The studies included in this review consistently emphasize the need for further research with larger sample sizes and well-defined parameters for intensity, duration, and frequency to facilitate the development of clinical practice guidelines and validate the efficacy of interventions.

4.4. Limitations

This systematic review presents several limitations. It only included studies published in English, Spanish, and French, potentially excluding relevant articles in other languages. Our systematic review includes studies focused on core training alone or in combination with other therapies. This may have introduced bias or confounding factors. While the methodological quality of the studies included was generally good, some limitations were observed. A primary limitation was the lack of blinding among professionals conducting the interventions. However, blinding therapists is impractical, as they must guide and instruct the people throughout the intervention. Another methodological limitation observed was that people could potentially guess if they were not assigned to the intervention group. The high risk of bias observed in some trials makes it necessary to interpret the results with caution.

Future research should consider assessing gait in three categories: short-distance, long-distance, and self-reported. Exercise capacity should be widely explored in further studies to increase the evidence regarding the effects of this type of intervention on exercise capacity in people with MS. In addition, given the existing heterogeneity, future studies should implement standardized intervention protocols and develop more rigorous, high-quality designs to validate these preliminary findings.

5. Conclusions

The studies reviewed suggest that core-based exercise programs may effectively improve gait and exercise capacity in people with MS. However, we should be cautious considering heterogeneity in the assessment tools, the characteristics of the population, and intervention designs, and the high risk of bias of some trials.
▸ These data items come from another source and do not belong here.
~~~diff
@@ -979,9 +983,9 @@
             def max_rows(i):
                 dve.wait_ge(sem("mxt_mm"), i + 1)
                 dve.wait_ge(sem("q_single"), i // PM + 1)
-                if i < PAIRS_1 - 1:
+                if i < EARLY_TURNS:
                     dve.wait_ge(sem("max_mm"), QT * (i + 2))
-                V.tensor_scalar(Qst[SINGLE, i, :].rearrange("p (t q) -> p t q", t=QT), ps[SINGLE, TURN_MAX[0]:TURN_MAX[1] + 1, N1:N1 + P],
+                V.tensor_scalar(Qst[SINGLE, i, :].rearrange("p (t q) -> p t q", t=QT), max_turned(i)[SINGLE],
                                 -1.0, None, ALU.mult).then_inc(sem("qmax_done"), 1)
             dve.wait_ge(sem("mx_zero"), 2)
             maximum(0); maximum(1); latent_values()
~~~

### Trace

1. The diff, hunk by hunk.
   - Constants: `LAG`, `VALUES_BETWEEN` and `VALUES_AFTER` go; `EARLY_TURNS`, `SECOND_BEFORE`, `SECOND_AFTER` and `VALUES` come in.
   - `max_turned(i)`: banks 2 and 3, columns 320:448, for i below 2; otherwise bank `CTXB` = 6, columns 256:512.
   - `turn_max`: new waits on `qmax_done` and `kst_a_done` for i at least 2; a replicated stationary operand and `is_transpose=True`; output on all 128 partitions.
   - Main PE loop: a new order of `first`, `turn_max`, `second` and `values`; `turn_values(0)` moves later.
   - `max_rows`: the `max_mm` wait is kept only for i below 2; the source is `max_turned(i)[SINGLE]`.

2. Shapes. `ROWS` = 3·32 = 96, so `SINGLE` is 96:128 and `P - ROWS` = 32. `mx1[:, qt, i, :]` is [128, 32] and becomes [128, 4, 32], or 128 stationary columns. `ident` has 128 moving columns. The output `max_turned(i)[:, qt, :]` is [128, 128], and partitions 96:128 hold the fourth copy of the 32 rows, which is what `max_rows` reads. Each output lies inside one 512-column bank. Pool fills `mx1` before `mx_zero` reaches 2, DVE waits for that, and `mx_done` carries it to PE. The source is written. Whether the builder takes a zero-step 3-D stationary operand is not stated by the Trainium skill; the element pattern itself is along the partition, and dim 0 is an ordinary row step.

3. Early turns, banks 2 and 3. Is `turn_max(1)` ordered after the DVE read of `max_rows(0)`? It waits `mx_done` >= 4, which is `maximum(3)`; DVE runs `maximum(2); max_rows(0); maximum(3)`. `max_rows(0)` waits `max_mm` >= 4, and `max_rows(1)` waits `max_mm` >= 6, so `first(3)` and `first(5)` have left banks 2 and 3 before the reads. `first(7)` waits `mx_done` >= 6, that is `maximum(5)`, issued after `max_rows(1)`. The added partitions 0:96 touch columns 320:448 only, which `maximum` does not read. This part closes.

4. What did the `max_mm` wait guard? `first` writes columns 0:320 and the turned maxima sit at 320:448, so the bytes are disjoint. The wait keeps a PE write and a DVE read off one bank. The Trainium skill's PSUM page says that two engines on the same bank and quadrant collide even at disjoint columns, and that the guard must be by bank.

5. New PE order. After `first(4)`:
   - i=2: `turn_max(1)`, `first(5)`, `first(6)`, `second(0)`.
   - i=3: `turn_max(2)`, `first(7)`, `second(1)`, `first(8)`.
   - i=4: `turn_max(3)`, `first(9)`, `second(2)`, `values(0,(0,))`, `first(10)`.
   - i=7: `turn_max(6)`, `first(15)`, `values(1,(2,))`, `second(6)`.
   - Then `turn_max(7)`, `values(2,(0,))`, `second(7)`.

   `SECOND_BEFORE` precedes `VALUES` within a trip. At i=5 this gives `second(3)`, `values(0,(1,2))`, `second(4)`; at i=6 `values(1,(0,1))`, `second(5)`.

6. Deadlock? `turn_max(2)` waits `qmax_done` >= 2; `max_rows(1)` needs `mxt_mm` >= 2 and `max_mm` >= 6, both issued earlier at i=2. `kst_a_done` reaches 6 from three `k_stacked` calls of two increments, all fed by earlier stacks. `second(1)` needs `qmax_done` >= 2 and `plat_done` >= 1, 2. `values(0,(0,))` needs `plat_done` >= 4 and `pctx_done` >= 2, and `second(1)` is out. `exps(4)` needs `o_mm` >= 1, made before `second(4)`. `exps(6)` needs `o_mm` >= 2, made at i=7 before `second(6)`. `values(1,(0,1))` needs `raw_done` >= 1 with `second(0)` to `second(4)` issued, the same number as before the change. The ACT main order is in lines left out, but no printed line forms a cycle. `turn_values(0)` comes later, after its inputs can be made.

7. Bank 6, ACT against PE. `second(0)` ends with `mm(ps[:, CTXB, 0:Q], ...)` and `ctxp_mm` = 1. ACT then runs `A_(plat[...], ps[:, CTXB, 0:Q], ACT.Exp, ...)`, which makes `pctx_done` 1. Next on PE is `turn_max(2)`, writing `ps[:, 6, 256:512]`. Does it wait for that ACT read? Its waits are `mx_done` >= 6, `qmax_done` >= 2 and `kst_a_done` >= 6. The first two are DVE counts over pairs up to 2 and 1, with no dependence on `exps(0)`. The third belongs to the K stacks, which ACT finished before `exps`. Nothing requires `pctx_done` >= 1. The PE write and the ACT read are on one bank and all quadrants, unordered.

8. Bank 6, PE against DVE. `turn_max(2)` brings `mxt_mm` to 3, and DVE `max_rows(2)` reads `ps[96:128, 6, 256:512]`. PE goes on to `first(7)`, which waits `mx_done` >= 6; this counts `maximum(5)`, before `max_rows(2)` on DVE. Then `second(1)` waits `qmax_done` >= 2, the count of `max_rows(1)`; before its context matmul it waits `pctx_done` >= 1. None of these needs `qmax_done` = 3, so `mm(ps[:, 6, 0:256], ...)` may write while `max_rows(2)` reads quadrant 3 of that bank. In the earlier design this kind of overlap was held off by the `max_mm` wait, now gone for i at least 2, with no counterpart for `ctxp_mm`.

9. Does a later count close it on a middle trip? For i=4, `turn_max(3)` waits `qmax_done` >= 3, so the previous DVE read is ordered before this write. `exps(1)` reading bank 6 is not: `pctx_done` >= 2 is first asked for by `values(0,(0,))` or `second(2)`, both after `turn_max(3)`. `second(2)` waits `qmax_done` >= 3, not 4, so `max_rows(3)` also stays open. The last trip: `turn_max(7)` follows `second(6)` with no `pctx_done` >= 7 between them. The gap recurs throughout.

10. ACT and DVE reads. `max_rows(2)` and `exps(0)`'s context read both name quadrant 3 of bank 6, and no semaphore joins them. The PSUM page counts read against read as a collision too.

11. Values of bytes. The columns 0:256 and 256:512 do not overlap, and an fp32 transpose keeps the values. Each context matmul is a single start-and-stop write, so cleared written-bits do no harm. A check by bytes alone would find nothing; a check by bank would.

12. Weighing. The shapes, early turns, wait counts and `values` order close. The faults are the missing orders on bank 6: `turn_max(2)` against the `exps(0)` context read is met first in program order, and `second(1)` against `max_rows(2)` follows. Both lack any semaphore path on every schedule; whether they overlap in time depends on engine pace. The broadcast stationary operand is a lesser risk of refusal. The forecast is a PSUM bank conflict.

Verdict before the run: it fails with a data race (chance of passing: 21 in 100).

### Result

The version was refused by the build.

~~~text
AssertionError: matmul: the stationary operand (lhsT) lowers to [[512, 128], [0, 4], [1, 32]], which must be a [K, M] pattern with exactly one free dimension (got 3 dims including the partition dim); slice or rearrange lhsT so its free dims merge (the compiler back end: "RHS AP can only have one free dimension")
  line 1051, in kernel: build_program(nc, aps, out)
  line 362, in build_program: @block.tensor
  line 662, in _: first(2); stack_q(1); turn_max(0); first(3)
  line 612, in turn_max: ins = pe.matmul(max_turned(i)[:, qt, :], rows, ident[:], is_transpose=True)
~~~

Core training programs for this population should focus on motor control and core stability, with an emphasis on the activation of the transverse abdominis and individualized progression. More research, including large-scale multicenter randomized controlled trials with pre-registered protocols, is needed to fully investigate the effectiveness of this intervention in people with MS. Additionally, applying consistent intervention models across multiple studies would allow for more rigorous evaluation and a comparison of the results.